For the object stores, things to measure are

time to open() and close() a file
time for a read after a backwards seek
time for a read after a forwards seek.
how many reads actually took place
for vector IO, whatever gets picked up there
were errors reported and retried, or throttling events
number of underlying GET requests

as well as publishing this through the IOStatisticsSource API, we also now collect it at the thread level (IOStatisticsContext) with the goal of having the execution engine collect all stats for a task and then aggregate across the job. you can set the s3a committers up to do this.

If you were for a recent hadoop release only I'd say "publish the stream stats to the thread context for aggregation", but that's not viable here. What would be good if this stats was set up to

take maps of key-value rather than a fixed enum
collect those min/mean/max as well as counts.
somehow provided a plugin point where we could add something to add any of the parquet reader/writer stats to the thread context -trying to collect stats from inside wrapped-many-times-over streams and iterators is way too complex. I know, i have a branch of parquet where I tried that...

steveloughran · 2023-11-17T18:36:47Z

parquet-hadoop/src/main/java/org/apache/parquet/hadoop/ParquetFileReader.java

@@ -1841,8 +1851,12 @@ public void addChunk(ChunkDescriptor descriptor) {
     * @throws IOException if there is an error while reading from the stream
     */
    public void readAll(SeekableInputStream f, ChunkListBuilder builder) throws IOException {
+      long seekStart = System.nanoTime();


s3a and abfs do lazy seek; no IO until the first read/readFully. best to measure that.

Right. Generally, seeks (especially backwards) cause the file system to stop their read-ahead and turn off sequential read optimizations. The seek call itself doesn't take much time.

parthchandra · 2023-11-17T19:41:45Z

@steveloughran I did look into leveraging Hadoop io stats but my first attempt did not work too well and I thought a simpler initial implementation would be more useful. Once we move to hadoop vector io, I'll take another stab at it.

What would be good if this stats was set up to

take maps of key-value rather than a fixed enum

The fixed enum here is simply the Parquet file reader providing information that these are the values it knows about. This implementation is not really collecting and aggregating anything, it is simply recording the time and counts and passing them on.

collect those min/mean/max as well as counts.

The implementation of the parquet metrics callback will do that. So if the execution engine is Spark, it can simply get the values and add them to it's own metrics collection subsystem which then computes the min/max/mean.

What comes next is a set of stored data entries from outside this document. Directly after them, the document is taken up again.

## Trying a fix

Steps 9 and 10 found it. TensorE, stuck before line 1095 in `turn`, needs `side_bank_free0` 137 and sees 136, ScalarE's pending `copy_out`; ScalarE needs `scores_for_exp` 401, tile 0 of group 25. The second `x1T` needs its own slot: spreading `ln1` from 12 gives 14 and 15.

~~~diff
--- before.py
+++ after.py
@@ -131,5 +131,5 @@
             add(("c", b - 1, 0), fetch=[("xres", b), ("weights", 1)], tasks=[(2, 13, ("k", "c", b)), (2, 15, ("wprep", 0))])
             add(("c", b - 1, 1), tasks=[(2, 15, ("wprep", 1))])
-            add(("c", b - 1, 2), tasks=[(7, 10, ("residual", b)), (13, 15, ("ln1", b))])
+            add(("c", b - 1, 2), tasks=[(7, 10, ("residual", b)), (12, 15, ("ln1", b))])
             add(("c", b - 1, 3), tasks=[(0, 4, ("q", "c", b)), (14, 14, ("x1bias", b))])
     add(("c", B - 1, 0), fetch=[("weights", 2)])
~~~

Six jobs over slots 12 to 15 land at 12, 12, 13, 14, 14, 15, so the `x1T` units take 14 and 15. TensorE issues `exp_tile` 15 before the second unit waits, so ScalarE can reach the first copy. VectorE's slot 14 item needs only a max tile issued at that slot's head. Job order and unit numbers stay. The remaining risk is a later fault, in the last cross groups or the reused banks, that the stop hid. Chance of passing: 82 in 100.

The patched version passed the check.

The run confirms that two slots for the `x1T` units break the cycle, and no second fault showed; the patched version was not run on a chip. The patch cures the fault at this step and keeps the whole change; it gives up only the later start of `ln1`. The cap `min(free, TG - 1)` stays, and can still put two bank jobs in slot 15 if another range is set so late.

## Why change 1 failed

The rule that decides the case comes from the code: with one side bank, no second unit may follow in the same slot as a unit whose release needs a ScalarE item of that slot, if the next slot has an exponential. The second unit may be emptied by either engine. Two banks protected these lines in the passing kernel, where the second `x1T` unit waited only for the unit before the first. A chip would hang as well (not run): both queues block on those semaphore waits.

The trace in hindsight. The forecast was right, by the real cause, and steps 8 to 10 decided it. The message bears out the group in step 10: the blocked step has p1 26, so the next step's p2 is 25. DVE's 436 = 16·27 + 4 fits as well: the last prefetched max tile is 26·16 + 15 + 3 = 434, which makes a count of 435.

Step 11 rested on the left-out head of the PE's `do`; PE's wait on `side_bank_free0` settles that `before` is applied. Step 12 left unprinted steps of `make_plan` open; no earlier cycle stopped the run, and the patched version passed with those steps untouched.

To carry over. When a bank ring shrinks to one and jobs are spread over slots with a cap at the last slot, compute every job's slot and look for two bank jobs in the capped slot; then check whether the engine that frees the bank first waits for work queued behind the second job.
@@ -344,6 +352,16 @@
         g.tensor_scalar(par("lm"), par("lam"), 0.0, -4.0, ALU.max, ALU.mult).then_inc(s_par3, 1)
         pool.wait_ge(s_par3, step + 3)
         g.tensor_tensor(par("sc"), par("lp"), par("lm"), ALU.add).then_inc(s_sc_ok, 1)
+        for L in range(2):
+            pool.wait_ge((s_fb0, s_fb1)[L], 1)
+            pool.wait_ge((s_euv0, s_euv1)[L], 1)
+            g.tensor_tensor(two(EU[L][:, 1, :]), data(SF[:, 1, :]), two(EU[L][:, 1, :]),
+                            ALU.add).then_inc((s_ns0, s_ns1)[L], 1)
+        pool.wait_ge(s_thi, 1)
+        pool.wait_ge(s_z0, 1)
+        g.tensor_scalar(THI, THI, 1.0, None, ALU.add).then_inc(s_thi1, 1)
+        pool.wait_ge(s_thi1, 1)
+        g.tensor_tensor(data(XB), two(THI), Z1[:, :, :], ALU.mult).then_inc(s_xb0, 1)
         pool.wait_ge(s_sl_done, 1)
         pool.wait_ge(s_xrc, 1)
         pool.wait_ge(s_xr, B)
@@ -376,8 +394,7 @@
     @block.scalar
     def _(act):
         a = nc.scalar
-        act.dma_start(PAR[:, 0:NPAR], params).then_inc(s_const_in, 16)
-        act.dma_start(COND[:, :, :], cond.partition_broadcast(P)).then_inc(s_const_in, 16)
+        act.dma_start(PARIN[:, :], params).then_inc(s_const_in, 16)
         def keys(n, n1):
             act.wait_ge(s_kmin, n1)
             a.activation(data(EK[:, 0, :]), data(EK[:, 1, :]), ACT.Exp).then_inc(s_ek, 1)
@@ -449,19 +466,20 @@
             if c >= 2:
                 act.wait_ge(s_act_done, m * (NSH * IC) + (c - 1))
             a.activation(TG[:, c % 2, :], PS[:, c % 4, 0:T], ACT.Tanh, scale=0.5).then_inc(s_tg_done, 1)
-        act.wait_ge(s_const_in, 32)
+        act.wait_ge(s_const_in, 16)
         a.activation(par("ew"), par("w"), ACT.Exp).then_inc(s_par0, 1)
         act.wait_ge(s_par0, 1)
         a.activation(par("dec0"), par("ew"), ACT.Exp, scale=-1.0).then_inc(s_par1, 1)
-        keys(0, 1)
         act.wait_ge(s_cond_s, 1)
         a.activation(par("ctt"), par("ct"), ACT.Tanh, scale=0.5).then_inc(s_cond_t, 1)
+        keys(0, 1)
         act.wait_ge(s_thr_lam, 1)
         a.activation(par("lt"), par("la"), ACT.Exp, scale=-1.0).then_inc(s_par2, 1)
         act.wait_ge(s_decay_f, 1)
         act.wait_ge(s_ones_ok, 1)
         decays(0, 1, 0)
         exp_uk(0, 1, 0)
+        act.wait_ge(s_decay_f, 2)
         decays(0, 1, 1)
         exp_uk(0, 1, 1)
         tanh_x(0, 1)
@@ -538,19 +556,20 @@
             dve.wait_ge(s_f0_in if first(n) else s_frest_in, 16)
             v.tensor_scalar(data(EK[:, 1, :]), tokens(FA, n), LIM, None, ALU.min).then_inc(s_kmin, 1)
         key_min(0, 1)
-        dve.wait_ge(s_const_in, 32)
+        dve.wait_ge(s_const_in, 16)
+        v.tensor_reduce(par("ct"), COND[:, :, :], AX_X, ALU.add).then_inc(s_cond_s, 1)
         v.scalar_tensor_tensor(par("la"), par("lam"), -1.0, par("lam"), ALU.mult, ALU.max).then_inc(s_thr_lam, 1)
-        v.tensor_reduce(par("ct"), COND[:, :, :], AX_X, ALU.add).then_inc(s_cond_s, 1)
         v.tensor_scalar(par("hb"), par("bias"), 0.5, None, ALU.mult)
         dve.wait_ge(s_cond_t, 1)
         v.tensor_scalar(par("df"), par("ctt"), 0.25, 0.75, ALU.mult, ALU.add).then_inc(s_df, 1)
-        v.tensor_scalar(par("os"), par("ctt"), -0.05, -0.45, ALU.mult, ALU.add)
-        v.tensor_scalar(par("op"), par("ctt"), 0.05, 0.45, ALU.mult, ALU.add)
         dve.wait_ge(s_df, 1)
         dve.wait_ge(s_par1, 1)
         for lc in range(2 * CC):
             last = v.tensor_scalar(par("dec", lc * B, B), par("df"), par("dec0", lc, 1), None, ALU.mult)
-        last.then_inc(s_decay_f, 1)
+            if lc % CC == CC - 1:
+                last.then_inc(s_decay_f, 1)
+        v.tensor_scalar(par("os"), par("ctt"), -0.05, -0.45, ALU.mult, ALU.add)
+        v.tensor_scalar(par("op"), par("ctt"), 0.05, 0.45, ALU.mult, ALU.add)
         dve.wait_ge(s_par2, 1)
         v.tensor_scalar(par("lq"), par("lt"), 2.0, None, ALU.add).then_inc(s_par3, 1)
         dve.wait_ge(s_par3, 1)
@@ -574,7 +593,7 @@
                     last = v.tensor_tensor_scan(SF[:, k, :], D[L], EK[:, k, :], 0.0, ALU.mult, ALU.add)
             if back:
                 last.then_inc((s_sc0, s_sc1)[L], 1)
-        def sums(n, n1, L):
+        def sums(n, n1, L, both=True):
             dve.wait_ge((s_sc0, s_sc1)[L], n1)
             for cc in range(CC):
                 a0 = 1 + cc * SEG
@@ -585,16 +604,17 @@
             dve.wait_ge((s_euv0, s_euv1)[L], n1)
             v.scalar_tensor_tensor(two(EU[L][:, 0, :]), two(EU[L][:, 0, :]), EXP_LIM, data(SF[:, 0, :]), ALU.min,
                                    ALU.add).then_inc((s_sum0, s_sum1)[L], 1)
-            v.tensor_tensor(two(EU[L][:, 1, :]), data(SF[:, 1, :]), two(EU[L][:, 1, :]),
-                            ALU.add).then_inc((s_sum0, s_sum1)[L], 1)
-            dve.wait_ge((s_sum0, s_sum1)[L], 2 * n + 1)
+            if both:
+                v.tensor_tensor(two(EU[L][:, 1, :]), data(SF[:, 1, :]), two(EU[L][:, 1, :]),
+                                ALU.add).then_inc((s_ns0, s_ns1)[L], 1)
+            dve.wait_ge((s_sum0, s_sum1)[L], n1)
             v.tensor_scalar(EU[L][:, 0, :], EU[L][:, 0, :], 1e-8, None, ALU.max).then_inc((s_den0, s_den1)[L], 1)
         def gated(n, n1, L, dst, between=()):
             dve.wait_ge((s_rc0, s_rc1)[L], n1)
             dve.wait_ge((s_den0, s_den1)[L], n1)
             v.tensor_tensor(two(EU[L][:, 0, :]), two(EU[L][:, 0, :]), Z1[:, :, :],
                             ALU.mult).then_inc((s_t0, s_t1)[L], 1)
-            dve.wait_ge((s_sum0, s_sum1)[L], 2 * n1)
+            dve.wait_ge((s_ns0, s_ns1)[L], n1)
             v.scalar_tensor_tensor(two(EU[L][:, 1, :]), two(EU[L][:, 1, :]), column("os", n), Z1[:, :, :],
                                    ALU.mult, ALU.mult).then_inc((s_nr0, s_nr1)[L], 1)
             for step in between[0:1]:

somehow provided a plugin point where we could add something to add any of the parquet reader/writer stats to the thread context -trying to collect stats from inside wrapped-many-times-over streams and iterators is way too complex. I know, i have a branch of parquet where I tried that...

Hmm, that will take some work. I wanted to measure streaming decompression time (where the decompress call simply returns a stream which is decompressed as it is read), but found it required too many breaking changes to implement. But a standard system like IOStatistics where such a stream is a IOStatisticsSource would be perfect.

wgtmac · 2023-11-21T15:09:05Z

For the object stores, things to measure are

time to open() and close() a file

time for a read after a backwards seek

time for a read after a forwards seek.

how many reads actually took place

for vector IO, whatever gets picked up there

were errors reported and retried, or throttling events

number of underlying GET requests

CMIW, it seems that these stats can be collected solely at the input stream level.

parthchandra · 2023-11-23T01:12:28Z

For the object stores, things to measure are

time to open() and close() a file

time for a read after a backwards seek

time for a read after a forwards seek.

how many reads actually took place

for vector IO, whatever gets picked up there

were errors reported and retried, or throttling events

number of underlying GET requests

CMIW, it seems that these stats can be collected solely at the input stream level.

Yes, they are best collected by the file system client API. However it would be nice to be able to hook up all these metrics together. Then we could, for instance, show a single Spark scan operator that displays stats for the operator, parquet reader, and the input stream in one place.

wgtmac · 2023-11-23T07:32:11Z

Thanks @parthchandra! Do you have any TODO work item on this (or after vectored I/O is merged)?

parthchandra · 2023-11-24T01:48:20Z

No I don't have any todo for this. If we are going to merge vector IO soon, I can add the metrics for that as well as part of this PR.

wgtmac · 2023-11-24T02:40:50Z

No I don't have any todo for this. If we are going to merge vector IO soon, I can add the metrics for that as well as part of this PR.

No necessary. We can add them progressively.

@steveloughran @shangxinli @gszadovszky Do you have any concern to merge this?

ConeyLiu · 2023-12-14T02:01:24Z

parquet-hadoop/src/main/java/org/apache/parquet/hadoop/ParquetFileReader.java

+  /**
+   * set a callback to send back metrics info
+   */
+  public void initMetrics(ParquetMetricsCallback callback) {


Why not set the callback in ParquetReadOptions?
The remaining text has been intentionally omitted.